Harry Eastham

Personal information
- Full name: Henry Eastham
- Date of birth: 30 June 1917
- Place of birth: Blackpool, England
- Date of death: September 1998 (aged 80–81)
- Place of death: Middlesbrough, England
- Position(s): Inside forward

Youth career
- 1933–1934: Blackpool

Senior career*
- Years: Team / Apps / (Gls)
- 1934–1936: Blackpool / 0 / (0)
- 1936–1948: Liverpool / 63 / (3)
- 1948–1953: Tranmere Rovers / 154 / (13)
- 1953–1957: Accrington Stanley / 42 / (3)
- 1957: Netherfield / ? / (?)
- 1957: Rolls Royce / ? / (?)
- Total:  / 259 / (19)

= Harry Eastham =

English footballer

Henry Eastham (30 June 1917 – September 1998) was an English professional footballer who played as an inside forward.
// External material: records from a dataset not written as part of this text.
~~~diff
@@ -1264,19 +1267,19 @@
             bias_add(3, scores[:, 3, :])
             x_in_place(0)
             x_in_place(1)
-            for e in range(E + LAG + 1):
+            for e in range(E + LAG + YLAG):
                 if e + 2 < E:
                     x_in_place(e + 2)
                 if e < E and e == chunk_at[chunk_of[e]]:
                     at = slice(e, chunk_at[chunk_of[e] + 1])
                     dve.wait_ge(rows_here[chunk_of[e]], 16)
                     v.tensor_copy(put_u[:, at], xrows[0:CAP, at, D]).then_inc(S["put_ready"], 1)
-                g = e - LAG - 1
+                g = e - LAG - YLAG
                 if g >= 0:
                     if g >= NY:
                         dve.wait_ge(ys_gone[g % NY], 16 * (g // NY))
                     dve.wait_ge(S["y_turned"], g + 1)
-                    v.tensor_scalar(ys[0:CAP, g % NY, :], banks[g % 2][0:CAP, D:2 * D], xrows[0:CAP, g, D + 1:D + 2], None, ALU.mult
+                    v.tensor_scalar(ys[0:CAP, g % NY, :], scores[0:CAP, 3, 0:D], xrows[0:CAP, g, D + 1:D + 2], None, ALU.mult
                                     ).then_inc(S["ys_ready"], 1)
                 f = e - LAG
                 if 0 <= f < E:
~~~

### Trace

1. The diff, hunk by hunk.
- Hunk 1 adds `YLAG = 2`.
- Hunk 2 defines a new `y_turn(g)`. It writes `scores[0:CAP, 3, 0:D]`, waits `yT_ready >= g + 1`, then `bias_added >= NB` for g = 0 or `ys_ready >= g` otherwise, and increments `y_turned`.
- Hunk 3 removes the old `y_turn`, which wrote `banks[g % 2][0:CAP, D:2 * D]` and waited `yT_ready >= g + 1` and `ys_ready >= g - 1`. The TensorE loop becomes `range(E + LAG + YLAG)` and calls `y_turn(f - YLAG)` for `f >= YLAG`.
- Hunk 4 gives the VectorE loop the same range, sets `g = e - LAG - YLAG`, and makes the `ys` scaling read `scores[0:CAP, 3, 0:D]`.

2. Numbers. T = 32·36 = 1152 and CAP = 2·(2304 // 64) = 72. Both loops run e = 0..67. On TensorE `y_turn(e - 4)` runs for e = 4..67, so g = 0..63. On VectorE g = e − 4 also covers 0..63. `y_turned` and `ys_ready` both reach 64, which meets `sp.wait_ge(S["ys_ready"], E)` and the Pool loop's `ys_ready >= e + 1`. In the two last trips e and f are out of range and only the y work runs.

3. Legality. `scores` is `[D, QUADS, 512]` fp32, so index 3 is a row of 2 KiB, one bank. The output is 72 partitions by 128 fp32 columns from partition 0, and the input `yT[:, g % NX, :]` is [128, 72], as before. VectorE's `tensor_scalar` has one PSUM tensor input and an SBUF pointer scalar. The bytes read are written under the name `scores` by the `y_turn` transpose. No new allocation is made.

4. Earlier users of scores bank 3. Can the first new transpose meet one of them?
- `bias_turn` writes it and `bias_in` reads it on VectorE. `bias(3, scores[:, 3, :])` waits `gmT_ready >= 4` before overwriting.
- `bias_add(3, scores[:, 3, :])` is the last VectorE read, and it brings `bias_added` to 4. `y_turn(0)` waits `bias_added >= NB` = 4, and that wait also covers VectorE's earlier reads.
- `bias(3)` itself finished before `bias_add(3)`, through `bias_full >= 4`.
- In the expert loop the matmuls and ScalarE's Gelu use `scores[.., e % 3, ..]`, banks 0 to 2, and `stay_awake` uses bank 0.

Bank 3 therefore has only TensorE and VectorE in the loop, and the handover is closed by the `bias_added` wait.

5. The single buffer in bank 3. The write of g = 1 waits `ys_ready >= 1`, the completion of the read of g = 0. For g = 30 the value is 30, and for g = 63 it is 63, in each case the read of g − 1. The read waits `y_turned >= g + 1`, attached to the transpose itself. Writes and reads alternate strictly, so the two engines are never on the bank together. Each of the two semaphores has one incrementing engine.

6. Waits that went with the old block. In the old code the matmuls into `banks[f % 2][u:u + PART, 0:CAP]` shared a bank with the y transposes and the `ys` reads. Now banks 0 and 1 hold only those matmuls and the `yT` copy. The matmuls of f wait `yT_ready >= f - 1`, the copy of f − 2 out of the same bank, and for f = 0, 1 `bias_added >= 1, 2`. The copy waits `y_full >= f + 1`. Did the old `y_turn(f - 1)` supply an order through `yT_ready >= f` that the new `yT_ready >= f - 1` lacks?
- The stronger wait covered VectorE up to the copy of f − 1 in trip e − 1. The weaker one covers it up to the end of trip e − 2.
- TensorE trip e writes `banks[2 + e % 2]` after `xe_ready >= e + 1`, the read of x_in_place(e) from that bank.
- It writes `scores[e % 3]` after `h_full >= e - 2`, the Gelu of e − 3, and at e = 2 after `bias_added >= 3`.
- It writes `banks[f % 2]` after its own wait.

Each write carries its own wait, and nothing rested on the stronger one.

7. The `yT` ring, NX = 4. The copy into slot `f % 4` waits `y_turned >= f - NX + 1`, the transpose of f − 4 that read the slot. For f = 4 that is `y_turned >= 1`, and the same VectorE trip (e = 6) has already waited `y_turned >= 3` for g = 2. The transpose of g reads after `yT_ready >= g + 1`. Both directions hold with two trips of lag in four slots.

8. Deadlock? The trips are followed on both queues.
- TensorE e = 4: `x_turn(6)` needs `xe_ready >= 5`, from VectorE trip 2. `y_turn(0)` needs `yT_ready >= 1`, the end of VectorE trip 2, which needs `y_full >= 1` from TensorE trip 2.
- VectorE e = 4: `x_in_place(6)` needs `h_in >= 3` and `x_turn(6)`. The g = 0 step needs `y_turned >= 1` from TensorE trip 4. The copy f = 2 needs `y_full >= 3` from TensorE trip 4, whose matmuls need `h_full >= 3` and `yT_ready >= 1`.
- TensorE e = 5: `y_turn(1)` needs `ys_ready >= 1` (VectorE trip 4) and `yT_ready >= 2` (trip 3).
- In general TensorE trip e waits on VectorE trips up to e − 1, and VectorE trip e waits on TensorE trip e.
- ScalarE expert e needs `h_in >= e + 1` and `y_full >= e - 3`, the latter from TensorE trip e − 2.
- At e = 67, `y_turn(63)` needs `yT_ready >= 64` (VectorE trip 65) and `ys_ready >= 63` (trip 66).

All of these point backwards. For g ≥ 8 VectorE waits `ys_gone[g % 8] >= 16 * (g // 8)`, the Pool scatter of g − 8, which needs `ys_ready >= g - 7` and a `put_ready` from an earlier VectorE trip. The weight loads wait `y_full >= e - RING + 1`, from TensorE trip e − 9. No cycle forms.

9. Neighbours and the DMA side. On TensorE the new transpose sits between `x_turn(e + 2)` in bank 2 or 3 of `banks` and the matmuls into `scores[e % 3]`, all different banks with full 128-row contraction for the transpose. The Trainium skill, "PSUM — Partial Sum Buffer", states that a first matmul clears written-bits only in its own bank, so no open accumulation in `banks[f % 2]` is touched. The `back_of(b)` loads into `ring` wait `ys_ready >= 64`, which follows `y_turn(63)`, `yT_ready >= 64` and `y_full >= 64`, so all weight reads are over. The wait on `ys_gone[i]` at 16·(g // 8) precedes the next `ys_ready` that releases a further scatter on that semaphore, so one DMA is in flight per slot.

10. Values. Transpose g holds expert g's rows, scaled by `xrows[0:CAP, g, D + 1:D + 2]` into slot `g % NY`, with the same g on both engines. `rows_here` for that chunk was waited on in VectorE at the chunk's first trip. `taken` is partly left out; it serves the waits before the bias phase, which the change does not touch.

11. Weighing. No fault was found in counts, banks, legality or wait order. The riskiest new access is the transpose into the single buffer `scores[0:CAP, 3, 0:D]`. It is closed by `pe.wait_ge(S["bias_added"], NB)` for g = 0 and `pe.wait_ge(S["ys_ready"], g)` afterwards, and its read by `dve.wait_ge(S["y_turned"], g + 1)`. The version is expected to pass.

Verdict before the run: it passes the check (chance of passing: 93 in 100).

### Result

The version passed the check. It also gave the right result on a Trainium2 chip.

Active between 1934 and 1954, Eastham made over 250 appearances in the Football League.

==Early life==
Harry Eastham was born on 30 June 1917 in Blackpool. His elder brother was fellow player George Eastham, Sr.; George's own son – Harry's nephew – George, Jr. was also a professional player.

==Career==
After graduating through the youth team of hometown club Blackpool, Eastham turned professional in 1934. He also played in the Football League for Liverpool, Tranmere Rovers and Accrington Stanley, before moving to play non-league football with Netherfield and Rolls Royce.